Regarding it feeling like a liability… Non-academics might think academics are paranoid about protecting their “private selves” from the public at large (e.g., students and their parents), but let me assure you that there’s good cause for our paranoia. For example, my students regularly try to “Friend” me on facebook so they can see my profile and photos. Also, when candidates are on the job market, it’s not unusual for search chairs to “google” them to see what else is on the web in their name. Consequently, I have to be vigilant about the information that is publicly available. In sum, I blog anonymously for a reason. I ask that you please respect me on this matter, even if you know me in the real world.  I’ve opted to change my policy on comments so I may have better oversight. From this point forward, all comments will be moderated and will not appear on posts until I’ve approved them.  Don’t let this hold you back from commenting… just respect my privacy and your comments will show up as promptly as possible.

The reason I blog anonymously is because much of what I’ve written here details my personal journey with the mental health system in addition to my experiences as an ADDer in the academy. I do this both for my own benefit and for others out there like me.  I started this blog was to find other academics stuggling with the same types of issues, but unfortunately, there aren’t very many out there or my little blog hasn’t reached them.  I hope that this situation continues to improve, and that we can build a network of addled professionals together.

how to schedule exercise

After a prolonged hiatus, I am back! The grant(s) are in, and I finally feel like I’m reasonably on top of things again.

The only goal I’m not meeting so well right now is exercise. I’m not getting enough, particularly since moving to New City, where I am forced to drive everywhere because there is no infrastructure for walking. This is troubling because exercise is good for health, good for helping to minimize ADD symptoms, and can help with sleep (see helpful posts by Tara and Jennifer Koretsky on this very topic).

The problem with exercise is fitting it in my schedule/life.
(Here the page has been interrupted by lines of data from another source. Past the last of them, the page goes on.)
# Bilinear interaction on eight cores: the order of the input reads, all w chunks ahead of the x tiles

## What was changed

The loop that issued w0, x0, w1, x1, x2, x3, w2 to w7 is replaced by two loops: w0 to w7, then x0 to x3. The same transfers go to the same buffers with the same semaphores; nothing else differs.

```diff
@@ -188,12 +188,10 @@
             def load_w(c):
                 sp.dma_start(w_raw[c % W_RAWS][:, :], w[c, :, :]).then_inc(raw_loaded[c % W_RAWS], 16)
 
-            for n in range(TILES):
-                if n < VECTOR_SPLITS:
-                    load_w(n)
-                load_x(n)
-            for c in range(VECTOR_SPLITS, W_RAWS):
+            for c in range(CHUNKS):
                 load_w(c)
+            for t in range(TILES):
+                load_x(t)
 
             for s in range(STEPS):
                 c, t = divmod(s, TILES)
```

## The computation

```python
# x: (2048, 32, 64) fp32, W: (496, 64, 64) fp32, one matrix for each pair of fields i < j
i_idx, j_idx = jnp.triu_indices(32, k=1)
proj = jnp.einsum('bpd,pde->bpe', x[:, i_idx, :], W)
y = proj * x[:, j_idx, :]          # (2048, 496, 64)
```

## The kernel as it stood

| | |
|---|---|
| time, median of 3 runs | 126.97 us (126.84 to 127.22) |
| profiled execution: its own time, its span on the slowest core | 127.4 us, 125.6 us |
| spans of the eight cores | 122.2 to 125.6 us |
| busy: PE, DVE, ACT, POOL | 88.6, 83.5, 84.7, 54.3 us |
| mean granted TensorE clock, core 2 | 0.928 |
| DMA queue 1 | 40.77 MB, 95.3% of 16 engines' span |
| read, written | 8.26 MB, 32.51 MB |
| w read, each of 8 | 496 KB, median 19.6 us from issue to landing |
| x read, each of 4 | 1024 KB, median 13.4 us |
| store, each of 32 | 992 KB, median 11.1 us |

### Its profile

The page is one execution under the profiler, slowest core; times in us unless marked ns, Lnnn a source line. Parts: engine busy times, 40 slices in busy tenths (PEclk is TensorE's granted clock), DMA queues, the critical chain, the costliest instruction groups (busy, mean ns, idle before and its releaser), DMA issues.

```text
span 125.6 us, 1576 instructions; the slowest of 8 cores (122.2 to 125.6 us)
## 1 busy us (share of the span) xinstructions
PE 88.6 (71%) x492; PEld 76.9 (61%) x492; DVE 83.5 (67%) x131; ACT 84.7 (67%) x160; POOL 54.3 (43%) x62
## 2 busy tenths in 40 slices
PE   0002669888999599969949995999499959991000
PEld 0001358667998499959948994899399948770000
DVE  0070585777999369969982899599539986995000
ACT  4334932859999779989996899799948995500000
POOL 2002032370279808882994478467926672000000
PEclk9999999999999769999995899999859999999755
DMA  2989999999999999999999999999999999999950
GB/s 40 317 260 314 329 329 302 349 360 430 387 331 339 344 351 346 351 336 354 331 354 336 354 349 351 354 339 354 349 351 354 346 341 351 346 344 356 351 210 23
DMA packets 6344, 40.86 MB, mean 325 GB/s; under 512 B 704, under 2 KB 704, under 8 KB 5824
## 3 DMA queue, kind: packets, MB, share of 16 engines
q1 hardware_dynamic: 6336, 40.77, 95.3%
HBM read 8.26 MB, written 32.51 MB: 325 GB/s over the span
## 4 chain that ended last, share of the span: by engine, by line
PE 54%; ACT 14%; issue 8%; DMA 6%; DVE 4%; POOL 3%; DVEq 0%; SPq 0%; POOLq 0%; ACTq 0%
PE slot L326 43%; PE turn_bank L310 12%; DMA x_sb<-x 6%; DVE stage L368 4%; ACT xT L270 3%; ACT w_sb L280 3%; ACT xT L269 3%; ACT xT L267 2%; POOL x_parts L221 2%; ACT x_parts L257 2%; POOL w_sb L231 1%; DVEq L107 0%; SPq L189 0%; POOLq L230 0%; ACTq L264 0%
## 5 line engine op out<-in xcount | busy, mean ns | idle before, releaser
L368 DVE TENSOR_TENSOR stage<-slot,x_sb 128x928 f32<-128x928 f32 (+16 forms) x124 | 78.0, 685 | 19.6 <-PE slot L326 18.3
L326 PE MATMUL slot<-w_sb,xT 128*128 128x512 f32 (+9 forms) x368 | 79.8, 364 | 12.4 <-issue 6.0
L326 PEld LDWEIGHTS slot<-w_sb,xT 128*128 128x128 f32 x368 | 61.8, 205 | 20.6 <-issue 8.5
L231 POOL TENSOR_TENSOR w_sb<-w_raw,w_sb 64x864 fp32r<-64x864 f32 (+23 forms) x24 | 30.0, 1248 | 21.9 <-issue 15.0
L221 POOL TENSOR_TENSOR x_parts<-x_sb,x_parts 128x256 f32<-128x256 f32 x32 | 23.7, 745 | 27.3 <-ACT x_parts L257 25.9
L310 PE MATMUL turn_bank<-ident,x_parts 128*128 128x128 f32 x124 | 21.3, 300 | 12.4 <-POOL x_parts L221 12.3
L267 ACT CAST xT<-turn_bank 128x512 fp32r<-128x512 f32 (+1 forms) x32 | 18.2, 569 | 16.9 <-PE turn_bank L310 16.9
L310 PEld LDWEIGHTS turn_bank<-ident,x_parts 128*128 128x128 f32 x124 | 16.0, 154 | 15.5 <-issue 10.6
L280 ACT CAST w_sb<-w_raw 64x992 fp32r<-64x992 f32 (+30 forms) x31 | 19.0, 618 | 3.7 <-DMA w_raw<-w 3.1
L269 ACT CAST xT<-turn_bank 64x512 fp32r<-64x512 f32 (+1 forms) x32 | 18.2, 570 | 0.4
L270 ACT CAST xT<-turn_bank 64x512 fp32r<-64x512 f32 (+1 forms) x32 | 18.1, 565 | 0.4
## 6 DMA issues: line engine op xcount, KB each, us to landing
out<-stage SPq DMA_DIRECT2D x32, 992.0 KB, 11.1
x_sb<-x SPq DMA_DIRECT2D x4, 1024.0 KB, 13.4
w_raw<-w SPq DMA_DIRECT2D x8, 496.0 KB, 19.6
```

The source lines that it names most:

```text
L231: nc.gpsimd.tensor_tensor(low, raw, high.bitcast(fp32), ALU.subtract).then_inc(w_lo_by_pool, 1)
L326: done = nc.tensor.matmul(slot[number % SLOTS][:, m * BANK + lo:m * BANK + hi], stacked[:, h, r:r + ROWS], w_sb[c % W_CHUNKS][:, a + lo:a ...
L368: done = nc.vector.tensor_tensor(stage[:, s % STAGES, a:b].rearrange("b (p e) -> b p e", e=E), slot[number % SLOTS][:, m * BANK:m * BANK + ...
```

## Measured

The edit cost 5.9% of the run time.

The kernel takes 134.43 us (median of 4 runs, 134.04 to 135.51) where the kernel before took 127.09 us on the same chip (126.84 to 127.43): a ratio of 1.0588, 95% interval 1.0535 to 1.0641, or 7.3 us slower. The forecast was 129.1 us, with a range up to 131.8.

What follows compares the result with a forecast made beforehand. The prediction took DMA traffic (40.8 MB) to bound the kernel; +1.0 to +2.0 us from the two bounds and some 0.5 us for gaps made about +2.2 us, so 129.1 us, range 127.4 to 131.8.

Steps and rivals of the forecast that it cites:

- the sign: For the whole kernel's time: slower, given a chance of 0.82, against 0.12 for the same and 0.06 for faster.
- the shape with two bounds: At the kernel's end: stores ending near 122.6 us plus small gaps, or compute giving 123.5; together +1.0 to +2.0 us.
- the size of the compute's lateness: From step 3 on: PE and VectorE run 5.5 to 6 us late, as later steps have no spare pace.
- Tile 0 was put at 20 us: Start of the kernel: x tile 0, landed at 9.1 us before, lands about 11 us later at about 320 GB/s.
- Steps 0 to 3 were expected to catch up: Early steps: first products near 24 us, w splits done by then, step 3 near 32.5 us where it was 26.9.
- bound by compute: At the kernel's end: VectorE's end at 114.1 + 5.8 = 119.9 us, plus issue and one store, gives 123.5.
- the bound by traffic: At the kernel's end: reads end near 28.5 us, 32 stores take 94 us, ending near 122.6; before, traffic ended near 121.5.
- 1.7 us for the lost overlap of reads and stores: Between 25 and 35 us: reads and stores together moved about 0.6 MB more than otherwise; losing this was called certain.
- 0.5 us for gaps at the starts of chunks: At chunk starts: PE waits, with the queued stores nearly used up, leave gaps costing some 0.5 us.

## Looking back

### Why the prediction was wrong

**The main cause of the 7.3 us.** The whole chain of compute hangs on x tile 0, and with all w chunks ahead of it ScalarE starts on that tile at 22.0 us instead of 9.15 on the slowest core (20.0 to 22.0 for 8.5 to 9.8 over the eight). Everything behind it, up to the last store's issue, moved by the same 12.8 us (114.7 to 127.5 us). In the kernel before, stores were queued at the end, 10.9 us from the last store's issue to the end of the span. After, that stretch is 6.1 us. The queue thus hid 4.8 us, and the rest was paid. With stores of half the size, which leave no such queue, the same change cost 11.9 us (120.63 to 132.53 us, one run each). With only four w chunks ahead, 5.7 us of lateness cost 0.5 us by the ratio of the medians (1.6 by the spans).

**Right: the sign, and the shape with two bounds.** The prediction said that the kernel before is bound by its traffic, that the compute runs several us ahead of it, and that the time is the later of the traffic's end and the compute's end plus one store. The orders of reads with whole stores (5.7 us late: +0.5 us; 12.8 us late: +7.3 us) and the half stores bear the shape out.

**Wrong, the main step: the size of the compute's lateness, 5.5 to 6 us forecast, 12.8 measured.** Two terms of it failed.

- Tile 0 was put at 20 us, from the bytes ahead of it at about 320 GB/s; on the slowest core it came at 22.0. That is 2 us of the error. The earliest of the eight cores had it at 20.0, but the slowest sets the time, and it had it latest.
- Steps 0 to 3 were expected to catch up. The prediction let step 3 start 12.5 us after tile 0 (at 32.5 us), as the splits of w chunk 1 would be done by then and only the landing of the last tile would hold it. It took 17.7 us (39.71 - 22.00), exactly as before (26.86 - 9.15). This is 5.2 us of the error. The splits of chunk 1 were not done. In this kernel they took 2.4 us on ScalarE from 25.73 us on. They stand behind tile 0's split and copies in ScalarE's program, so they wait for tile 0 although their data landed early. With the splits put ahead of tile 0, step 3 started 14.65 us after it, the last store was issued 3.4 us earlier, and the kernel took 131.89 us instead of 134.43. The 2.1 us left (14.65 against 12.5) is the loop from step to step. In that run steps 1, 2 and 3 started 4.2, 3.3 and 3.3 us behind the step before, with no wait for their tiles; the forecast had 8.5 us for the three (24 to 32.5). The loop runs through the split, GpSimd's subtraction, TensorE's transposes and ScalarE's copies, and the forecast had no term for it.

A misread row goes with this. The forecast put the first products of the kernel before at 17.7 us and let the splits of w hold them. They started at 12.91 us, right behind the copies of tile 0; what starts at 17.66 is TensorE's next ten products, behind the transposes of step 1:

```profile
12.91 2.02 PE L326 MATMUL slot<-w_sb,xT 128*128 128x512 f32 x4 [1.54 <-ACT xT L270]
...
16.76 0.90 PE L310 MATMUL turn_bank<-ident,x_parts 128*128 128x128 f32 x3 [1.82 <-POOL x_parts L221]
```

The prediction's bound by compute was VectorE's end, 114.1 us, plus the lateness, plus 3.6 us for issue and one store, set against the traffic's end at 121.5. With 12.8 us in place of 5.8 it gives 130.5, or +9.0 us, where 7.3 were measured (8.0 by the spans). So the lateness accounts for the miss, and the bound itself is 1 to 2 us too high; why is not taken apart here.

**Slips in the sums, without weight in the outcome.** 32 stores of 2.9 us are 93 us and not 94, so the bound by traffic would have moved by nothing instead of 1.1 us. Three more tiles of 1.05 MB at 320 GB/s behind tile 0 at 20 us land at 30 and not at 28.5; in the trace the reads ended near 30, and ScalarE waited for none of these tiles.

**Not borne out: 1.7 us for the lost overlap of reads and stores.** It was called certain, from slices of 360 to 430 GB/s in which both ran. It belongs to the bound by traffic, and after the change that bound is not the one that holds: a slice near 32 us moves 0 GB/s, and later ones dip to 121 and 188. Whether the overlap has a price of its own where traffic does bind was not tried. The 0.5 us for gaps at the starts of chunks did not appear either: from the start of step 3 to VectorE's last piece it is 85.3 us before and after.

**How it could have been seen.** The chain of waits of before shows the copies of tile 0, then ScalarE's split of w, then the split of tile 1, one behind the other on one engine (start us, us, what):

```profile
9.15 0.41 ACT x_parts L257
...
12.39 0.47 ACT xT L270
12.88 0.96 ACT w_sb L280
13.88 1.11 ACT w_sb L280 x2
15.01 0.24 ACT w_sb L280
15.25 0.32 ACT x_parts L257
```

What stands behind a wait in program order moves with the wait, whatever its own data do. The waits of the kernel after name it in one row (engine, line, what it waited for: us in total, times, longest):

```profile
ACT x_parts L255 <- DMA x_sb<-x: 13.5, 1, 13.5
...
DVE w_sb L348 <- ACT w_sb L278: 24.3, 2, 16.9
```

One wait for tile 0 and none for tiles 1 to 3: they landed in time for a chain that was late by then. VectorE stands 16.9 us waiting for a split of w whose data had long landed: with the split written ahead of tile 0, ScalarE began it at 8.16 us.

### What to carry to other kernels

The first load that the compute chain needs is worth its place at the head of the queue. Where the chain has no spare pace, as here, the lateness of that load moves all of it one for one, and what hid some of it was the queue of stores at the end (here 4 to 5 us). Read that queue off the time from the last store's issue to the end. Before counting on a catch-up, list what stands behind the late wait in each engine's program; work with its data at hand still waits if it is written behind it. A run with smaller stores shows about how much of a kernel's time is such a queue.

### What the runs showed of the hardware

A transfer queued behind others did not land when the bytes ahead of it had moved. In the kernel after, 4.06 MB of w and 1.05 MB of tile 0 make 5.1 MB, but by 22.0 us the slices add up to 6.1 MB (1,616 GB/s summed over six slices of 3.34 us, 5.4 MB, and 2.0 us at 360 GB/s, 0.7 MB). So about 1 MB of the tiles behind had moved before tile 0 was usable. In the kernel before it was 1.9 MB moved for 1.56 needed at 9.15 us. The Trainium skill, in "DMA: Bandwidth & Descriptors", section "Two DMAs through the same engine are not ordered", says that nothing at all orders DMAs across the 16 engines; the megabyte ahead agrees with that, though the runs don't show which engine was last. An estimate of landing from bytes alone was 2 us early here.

When I wake up in the morning (7 am), I’m groggy and need my morning caffeine and a bite to eat. Then I shower, get ready, and go to work for the day (arrive around 9-9.30). Three days/week I teach until after 6 pm, and on those days, I am ravenous for dinner once I arrive at home. I eat dinner. Then I’m too full to exercise, and it’s too late, as it will end up “revving me up” too much for me to sleep at a normal hour. Go to bed. Sleep. Repeat.

I fear having to set my alarm and start the day any earlier because I’m already pretty worn out by the time I’m done teaching class. I don’t function well at 6 am, particularly not on an empty stomach.

I’m curious… how do other academics (with or without ADD) make this work in their schedules without driving themselves crazy?